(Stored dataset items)
::::

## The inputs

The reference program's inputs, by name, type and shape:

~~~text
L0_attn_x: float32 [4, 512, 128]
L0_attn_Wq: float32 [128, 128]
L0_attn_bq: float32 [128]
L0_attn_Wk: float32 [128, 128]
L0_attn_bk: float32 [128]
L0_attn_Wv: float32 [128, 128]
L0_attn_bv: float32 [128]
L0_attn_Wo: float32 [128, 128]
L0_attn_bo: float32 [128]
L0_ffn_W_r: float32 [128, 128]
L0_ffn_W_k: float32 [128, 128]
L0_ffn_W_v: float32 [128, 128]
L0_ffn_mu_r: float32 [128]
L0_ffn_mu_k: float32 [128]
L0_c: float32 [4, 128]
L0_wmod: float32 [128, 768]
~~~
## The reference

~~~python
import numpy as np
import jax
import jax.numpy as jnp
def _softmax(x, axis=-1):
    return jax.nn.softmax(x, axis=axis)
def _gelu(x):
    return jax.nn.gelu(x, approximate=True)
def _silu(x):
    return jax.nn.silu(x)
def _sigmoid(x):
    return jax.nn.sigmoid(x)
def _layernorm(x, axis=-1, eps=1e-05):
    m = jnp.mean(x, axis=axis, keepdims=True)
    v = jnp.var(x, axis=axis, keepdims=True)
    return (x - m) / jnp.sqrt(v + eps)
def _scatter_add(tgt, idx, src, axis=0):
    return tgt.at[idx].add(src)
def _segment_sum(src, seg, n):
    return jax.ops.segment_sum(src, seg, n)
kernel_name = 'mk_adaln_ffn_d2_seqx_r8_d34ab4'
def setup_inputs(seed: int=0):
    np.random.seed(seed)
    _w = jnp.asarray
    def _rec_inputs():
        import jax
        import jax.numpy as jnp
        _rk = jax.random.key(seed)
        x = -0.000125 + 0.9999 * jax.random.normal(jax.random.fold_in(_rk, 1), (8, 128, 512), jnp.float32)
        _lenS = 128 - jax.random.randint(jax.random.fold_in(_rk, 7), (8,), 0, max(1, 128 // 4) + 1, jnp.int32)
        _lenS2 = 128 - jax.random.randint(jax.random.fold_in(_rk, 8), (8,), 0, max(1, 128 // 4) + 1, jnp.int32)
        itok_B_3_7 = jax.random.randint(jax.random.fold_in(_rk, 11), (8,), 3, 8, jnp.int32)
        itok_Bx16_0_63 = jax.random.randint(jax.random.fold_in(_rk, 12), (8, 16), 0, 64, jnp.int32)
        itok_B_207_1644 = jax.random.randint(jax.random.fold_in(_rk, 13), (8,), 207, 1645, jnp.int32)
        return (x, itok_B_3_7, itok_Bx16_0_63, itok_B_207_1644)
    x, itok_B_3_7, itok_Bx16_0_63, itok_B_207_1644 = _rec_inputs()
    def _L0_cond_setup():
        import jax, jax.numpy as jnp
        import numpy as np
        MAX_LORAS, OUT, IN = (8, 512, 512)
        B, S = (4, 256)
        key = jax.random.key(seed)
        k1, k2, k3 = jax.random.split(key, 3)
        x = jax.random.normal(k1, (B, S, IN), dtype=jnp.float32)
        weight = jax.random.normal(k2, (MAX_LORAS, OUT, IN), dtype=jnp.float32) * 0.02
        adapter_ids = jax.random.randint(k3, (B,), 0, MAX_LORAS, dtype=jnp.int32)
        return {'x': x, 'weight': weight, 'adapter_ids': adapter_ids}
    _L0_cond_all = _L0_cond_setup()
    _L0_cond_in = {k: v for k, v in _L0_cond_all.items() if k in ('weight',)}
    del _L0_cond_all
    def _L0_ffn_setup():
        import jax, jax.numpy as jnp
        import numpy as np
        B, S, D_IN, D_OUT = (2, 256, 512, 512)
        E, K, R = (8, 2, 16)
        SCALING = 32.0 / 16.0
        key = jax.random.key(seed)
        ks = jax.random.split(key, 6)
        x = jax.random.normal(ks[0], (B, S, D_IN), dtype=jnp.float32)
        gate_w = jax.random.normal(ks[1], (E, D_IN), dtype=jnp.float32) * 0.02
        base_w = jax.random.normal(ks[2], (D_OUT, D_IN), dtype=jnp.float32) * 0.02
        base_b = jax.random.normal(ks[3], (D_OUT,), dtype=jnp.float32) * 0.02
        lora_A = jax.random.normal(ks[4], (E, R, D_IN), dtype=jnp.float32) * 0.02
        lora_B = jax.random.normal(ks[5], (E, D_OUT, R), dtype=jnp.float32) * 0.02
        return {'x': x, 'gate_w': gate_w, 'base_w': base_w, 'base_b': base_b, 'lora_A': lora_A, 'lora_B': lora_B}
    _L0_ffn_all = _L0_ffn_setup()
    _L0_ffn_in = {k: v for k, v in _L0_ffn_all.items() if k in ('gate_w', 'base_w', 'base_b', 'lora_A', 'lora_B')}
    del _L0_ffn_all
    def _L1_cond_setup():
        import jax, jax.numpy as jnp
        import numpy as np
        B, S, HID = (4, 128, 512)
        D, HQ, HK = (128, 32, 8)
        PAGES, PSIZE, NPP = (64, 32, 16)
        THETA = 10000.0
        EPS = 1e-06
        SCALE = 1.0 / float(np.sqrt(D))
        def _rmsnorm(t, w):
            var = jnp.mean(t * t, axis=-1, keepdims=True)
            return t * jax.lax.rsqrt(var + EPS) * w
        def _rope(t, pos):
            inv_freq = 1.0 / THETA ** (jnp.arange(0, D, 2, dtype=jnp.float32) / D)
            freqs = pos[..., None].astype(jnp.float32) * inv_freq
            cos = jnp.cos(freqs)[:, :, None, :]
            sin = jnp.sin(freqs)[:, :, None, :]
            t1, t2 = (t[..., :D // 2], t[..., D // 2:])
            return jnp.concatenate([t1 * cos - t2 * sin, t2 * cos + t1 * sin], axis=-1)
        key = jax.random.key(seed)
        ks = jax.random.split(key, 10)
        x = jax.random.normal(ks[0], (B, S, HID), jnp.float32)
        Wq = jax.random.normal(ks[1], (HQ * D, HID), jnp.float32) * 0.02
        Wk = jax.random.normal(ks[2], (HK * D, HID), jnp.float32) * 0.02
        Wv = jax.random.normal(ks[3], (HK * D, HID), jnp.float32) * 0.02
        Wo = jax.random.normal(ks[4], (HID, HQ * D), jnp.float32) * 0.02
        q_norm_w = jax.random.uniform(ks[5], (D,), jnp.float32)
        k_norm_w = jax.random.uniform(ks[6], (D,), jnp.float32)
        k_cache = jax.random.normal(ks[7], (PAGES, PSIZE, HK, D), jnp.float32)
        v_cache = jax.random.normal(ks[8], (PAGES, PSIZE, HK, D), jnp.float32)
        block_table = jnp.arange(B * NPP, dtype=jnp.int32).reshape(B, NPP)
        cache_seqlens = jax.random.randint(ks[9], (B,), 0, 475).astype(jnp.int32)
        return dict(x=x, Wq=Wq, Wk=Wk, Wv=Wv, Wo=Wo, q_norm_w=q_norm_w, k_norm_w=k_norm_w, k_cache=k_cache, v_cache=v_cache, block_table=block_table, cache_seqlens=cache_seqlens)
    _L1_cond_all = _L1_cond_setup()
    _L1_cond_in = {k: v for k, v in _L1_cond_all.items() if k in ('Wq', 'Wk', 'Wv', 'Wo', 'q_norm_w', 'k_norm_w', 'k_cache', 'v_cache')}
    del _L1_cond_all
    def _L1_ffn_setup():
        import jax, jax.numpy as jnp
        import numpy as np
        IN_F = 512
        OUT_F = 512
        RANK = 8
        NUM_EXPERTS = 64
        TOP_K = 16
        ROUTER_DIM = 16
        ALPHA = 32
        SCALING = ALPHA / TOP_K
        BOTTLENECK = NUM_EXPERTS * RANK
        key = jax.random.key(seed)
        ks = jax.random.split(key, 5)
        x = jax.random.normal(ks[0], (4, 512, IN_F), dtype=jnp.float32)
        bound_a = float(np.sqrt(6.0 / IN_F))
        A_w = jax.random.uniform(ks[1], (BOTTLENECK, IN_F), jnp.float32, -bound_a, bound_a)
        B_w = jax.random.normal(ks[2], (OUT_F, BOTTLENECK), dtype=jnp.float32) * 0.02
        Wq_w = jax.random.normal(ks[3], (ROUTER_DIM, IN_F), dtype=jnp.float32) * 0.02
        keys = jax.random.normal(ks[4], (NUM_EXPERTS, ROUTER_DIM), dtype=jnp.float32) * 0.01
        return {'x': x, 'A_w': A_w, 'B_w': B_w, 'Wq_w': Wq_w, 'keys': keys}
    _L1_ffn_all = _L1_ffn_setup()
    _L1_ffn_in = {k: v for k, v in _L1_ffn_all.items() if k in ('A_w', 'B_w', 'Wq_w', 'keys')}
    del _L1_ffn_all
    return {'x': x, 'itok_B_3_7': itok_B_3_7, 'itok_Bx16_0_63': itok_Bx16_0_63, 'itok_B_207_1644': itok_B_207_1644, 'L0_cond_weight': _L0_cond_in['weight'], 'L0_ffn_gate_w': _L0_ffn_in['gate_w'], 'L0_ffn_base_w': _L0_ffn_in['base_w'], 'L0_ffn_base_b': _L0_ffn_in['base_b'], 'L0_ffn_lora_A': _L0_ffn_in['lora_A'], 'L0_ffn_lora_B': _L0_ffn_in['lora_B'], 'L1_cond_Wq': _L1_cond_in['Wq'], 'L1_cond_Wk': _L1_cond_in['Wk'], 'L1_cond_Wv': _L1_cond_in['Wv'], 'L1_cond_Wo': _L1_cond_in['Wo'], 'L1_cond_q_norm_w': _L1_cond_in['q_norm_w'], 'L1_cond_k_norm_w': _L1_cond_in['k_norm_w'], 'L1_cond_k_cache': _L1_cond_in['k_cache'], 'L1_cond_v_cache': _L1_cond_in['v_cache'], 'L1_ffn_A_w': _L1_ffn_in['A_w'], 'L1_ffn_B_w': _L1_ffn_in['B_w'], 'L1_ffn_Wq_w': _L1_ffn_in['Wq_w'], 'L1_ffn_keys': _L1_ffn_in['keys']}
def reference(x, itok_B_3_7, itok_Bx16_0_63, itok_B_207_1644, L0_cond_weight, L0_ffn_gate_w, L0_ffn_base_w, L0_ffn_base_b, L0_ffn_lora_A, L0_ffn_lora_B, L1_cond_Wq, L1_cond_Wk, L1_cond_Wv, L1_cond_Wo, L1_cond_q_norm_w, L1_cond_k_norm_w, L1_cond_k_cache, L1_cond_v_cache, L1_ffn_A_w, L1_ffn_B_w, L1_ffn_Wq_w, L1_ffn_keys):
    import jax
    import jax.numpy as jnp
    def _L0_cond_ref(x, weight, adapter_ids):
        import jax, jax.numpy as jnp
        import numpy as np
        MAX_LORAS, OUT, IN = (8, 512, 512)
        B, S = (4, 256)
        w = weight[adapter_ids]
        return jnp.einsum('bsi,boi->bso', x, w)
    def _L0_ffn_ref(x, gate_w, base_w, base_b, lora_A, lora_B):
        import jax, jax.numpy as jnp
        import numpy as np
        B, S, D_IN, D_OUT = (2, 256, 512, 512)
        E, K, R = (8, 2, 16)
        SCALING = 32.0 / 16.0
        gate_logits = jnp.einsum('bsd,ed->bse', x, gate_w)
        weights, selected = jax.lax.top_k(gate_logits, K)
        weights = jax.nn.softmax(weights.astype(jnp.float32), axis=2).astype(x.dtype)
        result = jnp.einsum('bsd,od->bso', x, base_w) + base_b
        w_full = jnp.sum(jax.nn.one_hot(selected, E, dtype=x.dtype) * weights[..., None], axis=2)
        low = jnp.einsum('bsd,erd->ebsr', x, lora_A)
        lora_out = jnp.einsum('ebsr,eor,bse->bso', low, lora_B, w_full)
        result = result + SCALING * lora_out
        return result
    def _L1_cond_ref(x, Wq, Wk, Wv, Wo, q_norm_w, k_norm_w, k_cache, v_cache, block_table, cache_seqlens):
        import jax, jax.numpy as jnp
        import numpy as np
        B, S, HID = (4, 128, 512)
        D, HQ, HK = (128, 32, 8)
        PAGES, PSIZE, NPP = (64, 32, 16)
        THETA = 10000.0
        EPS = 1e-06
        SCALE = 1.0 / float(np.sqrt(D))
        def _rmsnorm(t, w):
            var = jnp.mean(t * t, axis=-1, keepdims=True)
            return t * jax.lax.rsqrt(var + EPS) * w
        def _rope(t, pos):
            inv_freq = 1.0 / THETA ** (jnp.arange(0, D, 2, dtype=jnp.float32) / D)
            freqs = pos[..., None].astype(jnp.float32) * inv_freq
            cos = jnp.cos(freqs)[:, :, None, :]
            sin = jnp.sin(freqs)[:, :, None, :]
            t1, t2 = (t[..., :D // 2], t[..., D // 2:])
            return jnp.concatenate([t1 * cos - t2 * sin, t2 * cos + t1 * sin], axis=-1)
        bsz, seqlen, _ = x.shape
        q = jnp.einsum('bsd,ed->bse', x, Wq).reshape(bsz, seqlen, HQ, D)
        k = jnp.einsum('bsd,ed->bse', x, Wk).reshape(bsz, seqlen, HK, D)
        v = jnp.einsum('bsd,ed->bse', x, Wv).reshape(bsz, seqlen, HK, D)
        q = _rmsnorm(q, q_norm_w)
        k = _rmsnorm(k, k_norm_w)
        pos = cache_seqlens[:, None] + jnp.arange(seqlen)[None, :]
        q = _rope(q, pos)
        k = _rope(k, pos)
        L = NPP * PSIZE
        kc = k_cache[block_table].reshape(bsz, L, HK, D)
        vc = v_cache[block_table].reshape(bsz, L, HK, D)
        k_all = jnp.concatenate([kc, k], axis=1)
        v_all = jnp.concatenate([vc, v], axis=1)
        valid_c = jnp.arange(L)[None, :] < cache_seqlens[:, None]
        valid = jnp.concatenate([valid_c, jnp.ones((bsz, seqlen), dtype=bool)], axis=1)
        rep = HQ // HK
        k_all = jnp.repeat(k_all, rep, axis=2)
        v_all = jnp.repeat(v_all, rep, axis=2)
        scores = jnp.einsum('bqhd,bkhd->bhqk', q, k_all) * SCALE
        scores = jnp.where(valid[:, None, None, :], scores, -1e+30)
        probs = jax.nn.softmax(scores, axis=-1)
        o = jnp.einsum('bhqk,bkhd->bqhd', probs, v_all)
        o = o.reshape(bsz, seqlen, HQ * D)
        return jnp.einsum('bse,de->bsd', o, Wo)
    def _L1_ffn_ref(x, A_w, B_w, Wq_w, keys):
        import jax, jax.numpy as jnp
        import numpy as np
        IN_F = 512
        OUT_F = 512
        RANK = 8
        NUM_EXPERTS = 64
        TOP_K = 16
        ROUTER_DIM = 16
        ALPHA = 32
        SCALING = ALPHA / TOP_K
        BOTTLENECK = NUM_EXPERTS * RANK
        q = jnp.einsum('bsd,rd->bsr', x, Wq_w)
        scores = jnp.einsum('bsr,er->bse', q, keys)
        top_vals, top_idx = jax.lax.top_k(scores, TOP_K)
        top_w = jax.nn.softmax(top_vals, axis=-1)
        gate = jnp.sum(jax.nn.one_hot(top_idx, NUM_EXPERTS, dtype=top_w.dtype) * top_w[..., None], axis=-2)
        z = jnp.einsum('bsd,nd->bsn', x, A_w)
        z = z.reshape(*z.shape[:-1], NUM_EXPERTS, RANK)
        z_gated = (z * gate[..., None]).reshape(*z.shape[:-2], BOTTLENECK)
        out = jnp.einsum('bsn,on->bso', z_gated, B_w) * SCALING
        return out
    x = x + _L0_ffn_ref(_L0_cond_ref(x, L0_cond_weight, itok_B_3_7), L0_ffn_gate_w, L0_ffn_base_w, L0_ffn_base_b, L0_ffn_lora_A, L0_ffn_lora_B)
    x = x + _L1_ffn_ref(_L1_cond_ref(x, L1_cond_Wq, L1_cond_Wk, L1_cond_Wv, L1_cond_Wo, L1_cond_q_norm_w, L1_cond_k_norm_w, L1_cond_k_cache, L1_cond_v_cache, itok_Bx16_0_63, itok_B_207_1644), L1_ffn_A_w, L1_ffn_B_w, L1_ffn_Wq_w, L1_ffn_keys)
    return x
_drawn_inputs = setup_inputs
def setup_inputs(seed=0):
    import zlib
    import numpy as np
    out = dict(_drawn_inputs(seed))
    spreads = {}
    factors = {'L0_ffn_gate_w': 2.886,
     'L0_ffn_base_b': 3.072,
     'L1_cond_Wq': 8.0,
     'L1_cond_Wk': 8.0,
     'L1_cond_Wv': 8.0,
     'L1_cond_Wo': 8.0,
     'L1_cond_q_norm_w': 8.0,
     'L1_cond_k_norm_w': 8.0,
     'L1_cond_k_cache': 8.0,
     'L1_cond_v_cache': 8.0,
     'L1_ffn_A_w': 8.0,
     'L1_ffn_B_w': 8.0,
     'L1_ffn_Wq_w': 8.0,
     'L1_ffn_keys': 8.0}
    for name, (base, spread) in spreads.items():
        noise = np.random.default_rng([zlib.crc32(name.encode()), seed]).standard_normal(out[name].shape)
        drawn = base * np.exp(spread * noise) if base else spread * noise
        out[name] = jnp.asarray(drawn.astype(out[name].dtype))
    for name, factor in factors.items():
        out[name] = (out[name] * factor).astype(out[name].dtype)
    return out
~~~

::::

About this task: Of the lines above, retype only those from the line containing "seqlen), dtype=bool)], axis=1)" through the line containing "scores = jnp.where(valid[:, None, None, :], scores, -1e+30)", including both, exactly.

Response:
        valid = jnp.concatenate([valid_c, jnp.ones((bsz, seqlen), dtype=bool)], axis=1)
        rep = HQ // HK
        k_all = jnp.repeat(k_all, rep, axis=2)
        v_all = jnp.repeat(v_all, rep, axis=2)
        scores = jnp.einsum('bqhd,bkhd->bhqk', q, k_all) * SCALE
        scores = jnp.where(valid[:, None, None, :], scores, -1e+30)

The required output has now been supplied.